Da euforia à decepção: A montanha-russa de Gabigol no Cruzeiro em 2025
A chegada de Gabriel Barbosa, o Gabigol, ao Cruzeiro em 2025 foi cercada de expectativas. O sonho do então investidor Pedro Lourenço, que via no atacante o rosto de um projeto vencedor, materializou-se em um anúncio oficial em 1º de janeiro, após a assinatura de um pré-contrato. A apresentação, no dia 4 de janeiro, foi um espetáculo à parte, com mais de 40 mil torcedores lotando o Mineirão para recepcionar um dos maiores ídolos recentes do futebol brasileiro.
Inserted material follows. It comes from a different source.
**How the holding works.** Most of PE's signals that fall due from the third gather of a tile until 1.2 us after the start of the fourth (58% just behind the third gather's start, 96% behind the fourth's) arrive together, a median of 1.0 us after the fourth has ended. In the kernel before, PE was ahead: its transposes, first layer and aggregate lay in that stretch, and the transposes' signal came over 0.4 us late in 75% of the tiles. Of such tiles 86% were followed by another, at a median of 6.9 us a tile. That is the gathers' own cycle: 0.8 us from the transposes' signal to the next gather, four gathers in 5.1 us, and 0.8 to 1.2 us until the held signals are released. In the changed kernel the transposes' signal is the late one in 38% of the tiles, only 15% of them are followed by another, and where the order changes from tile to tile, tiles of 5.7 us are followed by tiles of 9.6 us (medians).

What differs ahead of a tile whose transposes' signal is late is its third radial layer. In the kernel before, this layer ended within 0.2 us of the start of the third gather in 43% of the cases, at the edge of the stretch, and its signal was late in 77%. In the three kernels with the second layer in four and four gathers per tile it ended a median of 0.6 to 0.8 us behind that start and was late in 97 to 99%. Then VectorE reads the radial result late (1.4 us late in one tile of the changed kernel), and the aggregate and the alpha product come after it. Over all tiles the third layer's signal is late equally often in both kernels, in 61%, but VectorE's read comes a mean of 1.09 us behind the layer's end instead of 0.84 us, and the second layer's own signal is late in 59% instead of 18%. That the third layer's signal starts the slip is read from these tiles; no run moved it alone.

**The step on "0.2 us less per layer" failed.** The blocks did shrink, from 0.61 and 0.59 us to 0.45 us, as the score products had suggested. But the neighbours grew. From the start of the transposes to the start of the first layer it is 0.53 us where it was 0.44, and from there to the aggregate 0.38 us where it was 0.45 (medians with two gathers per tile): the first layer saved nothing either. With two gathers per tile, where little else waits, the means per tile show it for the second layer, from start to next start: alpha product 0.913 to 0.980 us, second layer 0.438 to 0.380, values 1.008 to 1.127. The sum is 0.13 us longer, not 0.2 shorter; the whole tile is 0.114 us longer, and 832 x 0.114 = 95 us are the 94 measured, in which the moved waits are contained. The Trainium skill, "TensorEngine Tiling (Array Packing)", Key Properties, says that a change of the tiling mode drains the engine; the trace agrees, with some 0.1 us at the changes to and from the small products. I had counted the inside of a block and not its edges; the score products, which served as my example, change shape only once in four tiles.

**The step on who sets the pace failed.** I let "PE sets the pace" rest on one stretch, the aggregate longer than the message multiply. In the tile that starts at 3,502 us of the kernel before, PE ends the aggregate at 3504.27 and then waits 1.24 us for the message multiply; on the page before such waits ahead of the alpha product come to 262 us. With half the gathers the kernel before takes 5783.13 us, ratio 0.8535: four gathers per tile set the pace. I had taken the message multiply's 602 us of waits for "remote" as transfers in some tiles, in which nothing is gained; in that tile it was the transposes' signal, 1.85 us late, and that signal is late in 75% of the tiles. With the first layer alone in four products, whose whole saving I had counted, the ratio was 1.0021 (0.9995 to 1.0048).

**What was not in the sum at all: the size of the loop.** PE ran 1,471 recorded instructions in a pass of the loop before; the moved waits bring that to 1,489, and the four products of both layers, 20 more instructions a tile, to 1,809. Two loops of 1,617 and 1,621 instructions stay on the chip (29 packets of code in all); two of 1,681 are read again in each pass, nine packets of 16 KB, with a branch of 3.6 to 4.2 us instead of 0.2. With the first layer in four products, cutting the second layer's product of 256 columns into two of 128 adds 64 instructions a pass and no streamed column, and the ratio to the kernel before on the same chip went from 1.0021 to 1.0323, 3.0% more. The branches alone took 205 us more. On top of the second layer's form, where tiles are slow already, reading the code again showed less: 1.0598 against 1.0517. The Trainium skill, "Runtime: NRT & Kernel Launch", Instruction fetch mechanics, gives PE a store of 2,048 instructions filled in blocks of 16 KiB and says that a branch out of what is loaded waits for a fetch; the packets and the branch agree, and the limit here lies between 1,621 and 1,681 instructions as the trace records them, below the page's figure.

O clima era de euforia, com a promessa de um futuro glorioso para a Raposa.
Início promissor, mas com sinais de alerta
Gabigol começou a temporada como titular absoluto, após período de preparação física. Os primeiros gols oficiais vieram rapidamente, e o atacante chegou a brigar pela artilharia do Campeonato Mineiro. No entanto, uma expulsão infantil em clássico contra o Atlético-MG já acendia um sinal de alerta. Com a chegada do Campeonato Brasileiro e a troca de comando técnico para Leonardo Jardim, a trajetória do camisa 9 começou a mudar drasticamente. Apesar de estrear com gol, Gabigol perdeu sua vaga no time titular em abril, e a partir daí, nunca mais recuperou a condição de peça fundamental.
Perda de protagonismo e fim de ano melancólico
Nos últimos oito meses da temporada, Gabigol atuou como titular em apenas 11 partidas, muitas vezes por ausência de outros jogadores ou por rodízio do elenco. Ao todo, foram 38 jogos com a camisa celeste em 2025, com seis gols e quatro assistências. Embora tenha tido momentos de brilho, decidindo jogos importantes com gols, o fim do ano foi particularmente amargo. O atacante completou mais de dois meses sem balançar as redes, com seu último gol marcado em 5 de outubro. O jejum se estendeu por 11 jogos, sem sequer uma assistência.
O pênalti decisivo e a incerteza sobre o futuro
O capítulo final da temporada de 2025 foi o mais doloroso. Na semifinal da Copa do Brasil, diante do Corinthians, Gabigol foi acionado nos minutos finais, com a clara intenção de ser um dos cobradores de pênalti. A responsabilidade recaiu sobre seus ombros, mas o atacante desperdiçou a cobrança crucial, defendida por Hugo Souza. A eliminação do Cruzeiro veio na sequência, e as críticas ao jogador foram imediatas e intensas. Um protesto em Belo Horizonte culminou na pichação de um muro na Toca da Raposa 1, com uma mensagem hostil. Atualmente, a permanência de Gabigol no Cruzeiro para 2026 é vista como improvável, apesar de seu contrato longo e um dos maiores salários do país, o que pode dificultar negociações. O sonho que parecia concreto em maio de 2024 se distanciou da realidade, ao menos até o fim de 2025.